• _What is required_
The lines wanted are those in the data below that include "DVEq".

(Beginning of Data listing)

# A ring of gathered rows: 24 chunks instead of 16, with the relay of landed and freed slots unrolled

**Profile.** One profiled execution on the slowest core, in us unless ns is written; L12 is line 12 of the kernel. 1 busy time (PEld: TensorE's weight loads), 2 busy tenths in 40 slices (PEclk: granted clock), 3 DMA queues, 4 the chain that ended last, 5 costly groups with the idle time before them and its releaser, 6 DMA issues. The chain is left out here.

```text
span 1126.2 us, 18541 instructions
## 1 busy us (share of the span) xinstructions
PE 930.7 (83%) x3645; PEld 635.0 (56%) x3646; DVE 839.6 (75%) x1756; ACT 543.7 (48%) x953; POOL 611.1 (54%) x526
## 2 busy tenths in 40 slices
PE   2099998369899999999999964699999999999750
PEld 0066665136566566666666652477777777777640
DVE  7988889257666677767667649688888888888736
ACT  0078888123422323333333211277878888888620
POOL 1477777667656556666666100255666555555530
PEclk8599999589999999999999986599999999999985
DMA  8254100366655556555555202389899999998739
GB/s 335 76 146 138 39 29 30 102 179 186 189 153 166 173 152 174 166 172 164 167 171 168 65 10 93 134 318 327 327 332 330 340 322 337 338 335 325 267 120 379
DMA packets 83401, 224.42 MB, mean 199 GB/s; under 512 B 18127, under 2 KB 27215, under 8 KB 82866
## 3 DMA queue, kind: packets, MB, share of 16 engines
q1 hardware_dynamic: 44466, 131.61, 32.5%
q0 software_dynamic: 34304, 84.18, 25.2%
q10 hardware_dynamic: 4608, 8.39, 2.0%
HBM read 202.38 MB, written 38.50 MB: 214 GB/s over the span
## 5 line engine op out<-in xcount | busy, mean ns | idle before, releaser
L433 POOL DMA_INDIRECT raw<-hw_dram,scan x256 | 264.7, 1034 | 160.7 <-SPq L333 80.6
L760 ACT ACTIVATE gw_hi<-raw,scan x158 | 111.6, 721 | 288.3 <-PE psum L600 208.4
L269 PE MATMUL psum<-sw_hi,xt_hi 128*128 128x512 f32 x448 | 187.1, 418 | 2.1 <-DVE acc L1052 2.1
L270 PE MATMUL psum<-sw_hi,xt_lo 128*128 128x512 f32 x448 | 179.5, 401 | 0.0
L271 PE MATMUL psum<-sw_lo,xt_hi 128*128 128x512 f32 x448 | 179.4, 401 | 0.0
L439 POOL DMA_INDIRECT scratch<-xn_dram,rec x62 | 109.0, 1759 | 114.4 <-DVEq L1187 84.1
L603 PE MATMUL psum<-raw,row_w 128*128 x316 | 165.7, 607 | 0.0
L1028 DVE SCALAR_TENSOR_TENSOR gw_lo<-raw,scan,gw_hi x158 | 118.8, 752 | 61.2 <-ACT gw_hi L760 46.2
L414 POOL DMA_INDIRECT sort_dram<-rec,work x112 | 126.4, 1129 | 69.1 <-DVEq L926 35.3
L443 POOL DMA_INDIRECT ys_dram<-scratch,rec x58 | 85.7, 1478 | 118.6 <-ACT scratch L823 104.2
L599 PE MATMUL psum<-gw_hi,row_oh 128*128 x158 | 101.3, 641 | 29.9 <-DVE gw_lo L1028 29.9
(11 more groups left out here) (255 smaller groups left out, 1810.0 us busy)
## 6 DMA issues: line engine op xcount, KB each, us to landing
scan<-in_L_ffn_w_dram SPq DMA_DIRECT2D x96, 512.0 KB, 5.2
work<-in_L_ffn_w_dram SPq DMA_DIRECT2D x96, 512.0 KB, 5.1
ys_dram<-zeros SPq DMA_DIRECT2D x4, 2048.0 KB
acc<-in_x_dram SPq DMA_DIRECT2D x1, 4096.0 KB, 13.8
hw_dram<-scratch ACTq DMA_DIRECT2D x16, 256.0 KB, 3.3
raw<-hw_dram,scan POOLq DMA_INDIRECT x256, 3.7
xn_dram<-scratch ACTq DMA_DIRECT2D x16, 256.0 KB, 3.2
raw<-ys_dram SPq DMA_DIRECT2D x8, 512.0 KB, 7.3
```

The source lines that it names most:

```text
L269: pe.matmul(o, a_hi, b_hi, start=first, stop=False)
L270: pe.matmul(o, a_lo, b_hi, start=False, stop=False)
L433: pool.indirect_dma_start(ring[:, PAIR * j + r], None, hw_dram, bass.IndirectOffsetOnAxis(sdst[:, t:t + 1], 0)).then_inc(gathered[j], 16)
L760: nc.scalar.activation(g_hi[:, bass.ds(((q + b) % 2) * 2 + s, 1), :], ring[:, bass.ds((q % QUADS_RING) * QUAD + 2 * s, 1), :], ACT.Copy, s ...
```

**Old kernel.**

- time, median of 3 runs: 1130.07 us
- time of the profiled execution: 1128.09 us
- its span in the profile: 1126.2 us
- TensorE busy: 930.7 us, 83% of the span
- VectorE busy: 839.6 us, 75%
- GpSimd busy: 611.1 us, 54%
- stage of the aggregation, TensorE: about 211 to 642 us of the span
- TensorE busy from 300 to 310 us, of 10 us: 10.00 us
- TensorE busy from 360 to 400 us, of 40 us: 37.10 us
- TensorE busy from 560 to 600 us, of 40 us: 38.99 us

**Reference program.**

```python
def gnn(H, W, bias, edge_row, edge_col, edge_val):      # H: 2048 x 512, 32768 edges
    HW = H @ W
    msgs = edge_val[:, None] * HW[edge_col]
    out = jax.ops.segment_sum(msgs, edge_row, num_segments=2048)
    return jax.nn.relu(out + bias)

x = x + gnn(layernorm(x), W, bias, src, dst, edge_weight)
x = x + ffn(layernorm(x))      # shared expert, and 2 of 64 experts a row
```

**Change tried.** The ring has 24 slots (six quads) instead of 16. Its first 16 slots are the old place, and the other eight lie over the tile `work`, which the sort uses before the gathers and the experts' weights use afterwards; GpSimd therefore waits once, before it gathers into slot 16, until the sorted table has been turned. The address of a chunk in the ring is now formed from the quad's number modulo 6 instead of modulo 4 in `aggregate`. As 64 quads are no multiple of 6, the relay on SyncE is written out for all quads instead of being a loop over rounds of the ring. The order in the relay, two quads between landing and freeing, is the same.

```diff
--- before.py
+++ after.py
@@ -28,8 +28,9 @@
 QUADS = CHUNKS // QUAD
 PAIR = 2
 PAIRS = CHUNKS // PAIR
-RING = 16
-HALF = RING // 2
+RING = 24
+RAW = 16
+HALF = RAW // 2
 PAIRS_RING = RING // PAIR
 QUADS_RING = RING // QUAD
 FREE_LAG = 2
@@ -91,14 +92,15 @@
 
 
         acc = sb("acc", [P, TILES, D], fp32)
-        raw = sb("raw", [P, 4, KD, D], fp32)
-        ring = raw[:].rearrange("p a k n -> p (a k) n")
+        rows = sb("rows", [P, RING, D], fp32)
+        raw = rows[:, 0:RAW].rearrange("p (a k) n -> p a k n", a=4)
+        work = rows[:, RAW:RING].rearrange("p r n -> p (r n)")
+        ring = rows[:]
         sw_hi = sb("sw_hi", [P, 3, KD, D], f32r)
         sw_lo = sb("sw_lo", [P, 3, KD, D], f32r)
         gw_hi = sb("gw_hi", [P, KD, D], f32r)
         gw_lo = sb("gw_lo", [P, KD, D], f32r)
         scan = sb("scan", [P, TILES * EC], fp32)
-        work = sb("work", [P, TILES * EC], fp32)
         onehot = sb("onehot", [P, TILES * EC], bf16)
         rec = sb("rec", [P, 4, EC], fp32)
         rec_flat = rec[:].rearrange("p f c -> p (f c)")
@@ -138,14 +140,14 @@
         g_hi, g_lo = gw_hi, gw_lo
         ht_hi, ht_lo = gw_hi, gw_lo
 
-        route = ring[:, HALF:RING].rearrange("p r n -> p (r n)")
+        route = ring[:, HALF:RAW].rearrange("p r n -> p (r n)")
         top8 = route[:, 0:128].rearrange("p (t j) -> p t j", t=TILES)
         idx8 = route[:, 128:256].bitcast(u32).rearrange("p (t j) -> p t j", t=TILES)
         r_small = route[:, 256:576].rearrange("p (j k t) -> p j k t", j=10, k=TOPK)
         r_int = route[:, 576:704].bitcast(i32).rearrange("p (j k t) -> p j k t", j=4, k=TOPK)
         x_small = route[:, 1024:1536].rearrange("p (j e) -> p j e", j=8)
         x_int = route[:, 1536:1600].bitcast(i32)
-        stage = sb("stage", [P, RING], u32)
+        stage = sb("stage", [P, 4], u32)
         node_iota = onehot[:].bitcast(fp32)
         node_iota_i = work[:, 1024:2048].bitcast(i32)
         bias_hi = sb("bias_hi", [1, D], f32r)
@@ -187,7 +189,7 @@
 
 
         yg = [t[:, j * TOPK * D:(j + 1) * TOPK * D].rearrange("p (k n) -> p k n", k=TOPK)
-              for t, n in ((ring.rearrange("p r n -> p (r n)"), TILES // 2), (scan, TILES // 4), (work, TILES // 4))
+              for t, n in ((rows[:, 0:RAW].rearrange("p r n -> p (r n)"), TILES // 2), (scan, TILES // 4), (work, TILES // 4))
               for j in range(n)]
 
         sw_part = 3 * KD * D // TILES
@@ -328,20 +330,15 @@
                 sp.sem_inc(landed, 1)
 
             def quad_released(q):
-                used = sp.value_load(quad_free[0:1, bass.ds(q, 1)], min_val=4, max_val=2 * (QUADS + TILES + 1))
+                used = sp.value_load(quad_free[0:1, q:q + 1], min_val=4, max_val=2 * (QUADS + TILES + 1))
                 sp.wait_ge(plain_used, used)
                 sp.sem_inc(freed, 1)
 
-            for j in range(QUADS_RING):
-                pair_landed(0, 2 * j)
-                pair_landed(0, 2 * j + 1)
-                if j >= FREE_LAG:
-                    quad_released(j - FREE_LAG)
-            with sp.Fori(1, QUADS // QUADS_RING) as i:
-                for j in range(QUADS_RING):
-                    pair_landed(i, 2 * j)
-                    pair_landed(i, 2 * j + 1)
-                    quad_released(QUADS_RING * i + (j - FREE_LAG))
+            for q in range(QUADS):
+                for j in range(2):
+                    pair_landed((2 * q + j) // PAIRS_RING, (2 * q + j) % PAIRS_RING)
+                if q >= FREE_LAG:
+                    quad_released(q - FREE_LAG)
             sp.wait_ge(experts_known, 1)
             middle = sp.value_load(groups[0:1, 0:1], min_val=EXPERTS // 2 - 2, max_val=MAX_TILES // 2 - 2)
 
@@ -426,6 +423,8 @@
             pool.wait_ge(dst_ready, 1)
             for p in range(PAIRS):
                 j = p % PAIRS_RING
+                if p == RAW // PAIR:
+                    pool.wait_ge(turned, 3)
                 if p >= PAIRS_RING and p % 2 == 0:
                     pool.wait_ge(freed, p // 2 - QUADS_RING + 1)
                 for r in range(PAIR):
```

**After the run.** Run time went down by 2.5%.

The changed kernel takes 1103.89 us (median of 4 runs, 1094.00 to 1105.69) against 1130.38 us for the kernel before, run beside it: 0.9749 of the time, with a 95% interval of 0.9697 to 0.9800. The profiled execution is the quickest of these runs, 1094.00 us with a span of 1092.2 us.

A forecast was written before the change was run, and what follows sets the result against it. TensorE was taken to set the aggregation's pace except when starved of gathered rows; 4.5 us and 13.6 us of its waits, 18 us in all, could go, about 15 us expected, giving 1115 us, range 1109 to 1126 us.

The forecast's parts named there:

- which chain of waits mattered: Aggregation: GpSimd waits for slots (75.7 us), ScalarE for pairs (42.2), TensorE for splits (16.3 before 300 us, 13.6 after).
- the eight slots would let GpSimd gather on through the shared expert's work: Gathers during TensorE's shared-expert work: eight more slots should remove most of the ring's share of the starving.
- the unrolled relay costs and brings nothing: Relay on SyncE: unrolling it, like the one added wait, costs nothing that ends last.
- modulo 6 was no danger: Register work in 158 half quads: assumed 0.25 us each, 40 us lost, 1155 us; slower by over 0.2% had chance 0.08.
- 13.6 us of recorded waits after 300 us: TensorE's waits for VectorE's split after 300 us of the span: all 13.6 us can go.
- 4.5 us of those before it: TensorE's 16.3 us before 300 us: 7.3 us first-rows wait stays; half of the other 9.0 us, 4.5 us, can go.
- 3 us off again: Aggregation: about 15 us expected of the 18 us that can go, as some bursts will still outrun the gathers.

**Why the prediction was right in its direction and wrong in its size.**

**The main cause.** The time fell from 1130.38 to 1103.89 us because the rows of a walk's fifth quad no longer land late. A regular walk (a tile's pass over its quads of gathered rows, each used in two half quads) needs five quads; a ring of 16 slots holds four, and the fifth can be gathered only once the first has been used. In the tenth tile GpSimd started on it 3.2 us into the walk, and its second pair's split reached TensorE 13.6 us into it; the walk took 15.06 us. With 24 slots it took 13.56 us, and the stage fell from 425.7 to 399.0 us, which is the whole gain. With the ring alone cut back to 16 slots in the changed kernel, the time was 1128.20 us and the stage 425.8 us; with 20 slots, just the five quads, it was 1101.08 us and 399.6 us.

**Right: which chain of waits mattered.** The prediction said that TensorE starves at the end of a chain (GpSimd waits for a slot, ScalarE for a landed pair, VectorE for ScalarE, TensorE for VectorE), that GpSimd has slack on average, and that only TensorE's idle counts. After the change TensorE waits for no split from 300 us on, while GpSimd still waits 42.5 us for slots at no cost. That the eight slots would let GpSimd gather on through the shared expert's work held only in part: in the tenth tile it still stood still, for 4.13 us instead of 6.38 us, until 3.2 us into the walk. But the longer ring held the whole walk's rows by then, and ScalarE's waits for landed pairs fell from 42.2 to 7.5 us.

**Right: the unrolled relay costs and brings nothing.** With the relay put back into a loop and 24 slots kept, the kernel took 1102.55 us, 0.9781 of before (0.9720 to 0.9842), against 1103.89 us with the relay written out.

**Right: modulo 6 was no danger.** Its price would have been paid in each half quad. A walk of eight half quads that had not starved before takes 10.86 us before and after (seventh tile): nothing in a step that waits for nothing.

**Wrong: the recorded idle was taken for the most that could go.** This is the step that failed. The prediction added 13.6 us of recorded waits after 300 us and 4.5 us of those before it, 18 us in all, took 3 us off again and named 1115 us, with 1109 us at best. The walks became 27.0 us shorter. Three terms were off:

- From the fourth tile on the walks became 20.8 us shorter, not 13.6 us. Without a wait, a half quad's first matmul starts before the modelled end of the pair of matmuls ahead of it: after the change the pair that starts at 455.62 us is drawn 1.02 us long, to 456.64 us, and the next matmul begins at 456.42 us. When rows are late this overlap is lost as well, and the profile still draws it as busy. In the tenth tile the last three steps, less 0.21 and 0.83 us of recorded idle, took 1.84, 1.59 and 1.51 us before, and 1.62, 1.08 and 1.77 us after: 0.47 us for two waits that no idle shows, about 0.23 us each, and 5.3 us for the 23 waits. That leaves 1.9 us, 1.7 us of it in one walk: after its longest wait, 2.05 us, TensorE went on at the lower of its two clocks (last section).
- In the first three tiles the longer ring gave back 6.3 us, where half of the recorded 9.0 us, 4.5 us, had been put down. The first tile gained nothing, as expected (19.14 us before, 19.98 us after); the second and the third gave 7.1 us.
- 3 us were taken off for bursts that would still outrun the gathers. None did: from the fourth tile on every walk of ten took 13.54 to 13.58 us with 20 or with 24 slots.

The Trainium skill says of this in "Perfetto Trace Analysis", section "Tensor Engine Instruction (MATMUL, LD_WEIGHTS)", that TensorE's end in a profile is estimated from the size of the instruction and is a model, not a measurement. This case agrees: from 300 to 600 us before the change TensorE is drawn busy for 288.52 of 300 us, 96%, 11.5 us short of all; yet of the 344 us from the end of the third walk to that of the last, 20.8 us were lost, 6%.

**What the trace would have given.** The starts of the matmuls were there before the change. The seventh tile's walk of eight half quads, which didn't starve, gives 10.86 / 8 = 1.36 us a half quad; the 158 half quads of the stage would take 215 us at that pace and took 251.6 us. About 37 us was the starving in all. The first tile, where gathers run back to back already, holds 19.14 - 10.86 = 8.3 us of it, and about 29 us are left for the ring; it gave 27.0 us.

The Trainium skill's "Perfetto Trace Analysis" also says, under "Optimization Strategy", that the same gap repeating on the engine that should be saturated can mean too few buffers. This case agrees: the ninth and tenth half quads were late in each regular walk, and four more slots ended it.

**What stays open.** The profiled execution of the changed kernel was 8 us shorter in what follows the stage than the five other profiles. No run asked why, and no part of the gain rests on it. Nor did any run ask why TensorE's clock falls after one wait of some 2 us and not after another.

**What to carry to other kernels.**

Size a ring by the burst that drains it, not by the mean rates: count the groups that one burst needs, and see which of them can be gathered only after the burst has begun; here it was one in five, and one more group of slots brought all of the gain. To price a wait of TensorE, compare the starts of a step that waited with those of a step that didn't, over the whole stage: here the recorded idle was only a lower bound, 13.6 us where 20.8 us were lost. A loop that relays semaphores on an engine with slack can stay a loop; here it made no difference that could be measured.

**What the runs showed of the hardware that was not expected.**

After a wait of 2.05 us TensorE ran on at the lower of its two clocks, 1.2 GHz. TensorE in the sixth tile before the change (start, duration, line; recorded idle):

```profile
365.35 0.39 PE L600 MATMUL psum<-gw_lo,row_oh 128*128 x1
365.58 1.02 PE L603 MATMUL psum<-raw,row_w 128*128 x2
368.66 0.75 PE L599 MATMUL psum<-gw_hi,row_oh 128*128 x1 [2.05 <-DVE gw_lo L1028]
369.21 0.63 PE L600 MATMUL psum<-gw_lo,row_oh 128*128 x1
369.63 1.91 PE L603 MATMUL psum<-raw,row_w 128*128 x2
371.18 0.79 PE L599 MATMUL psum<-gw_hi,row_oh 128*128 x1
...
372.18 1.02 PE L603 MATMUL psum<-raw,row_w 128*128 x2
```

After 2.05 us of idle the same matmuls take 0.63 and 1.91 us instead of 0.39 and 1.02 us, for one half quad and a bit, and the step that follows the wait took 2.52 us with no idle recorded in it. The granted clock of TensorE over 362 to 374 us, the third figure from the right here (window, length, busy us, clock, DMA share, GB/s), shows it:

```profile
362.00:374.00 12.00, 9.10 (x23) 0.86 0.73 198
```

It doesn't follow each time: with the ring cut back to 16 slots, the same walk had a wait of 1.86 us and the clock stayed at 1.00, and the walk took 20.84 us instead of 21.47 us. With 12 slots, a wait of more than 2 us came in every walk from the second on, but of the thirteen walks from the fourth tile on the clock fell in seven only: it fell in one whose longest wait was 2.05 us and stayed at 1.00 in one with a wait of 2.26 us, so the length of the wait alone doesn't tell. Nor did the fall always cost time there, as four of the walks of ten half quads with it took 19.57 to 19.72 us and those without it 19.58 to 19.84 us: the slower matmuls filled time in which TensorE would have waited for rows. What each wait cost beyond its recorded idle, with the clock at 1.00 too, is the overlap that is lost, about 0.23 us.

(End of Data listing)

• _Solved problem_
L439 POOL DMA_INDIRECT scratch<-xn_dram,rec x62 | 109.0, 1759 | 114.4 <-DVEq L1187 84.1
L414 POOL DMA_INDIRECT sort_dram<-rec,work x112 | 126.4, 1129 | 69.1 <-DVEq L926 35.3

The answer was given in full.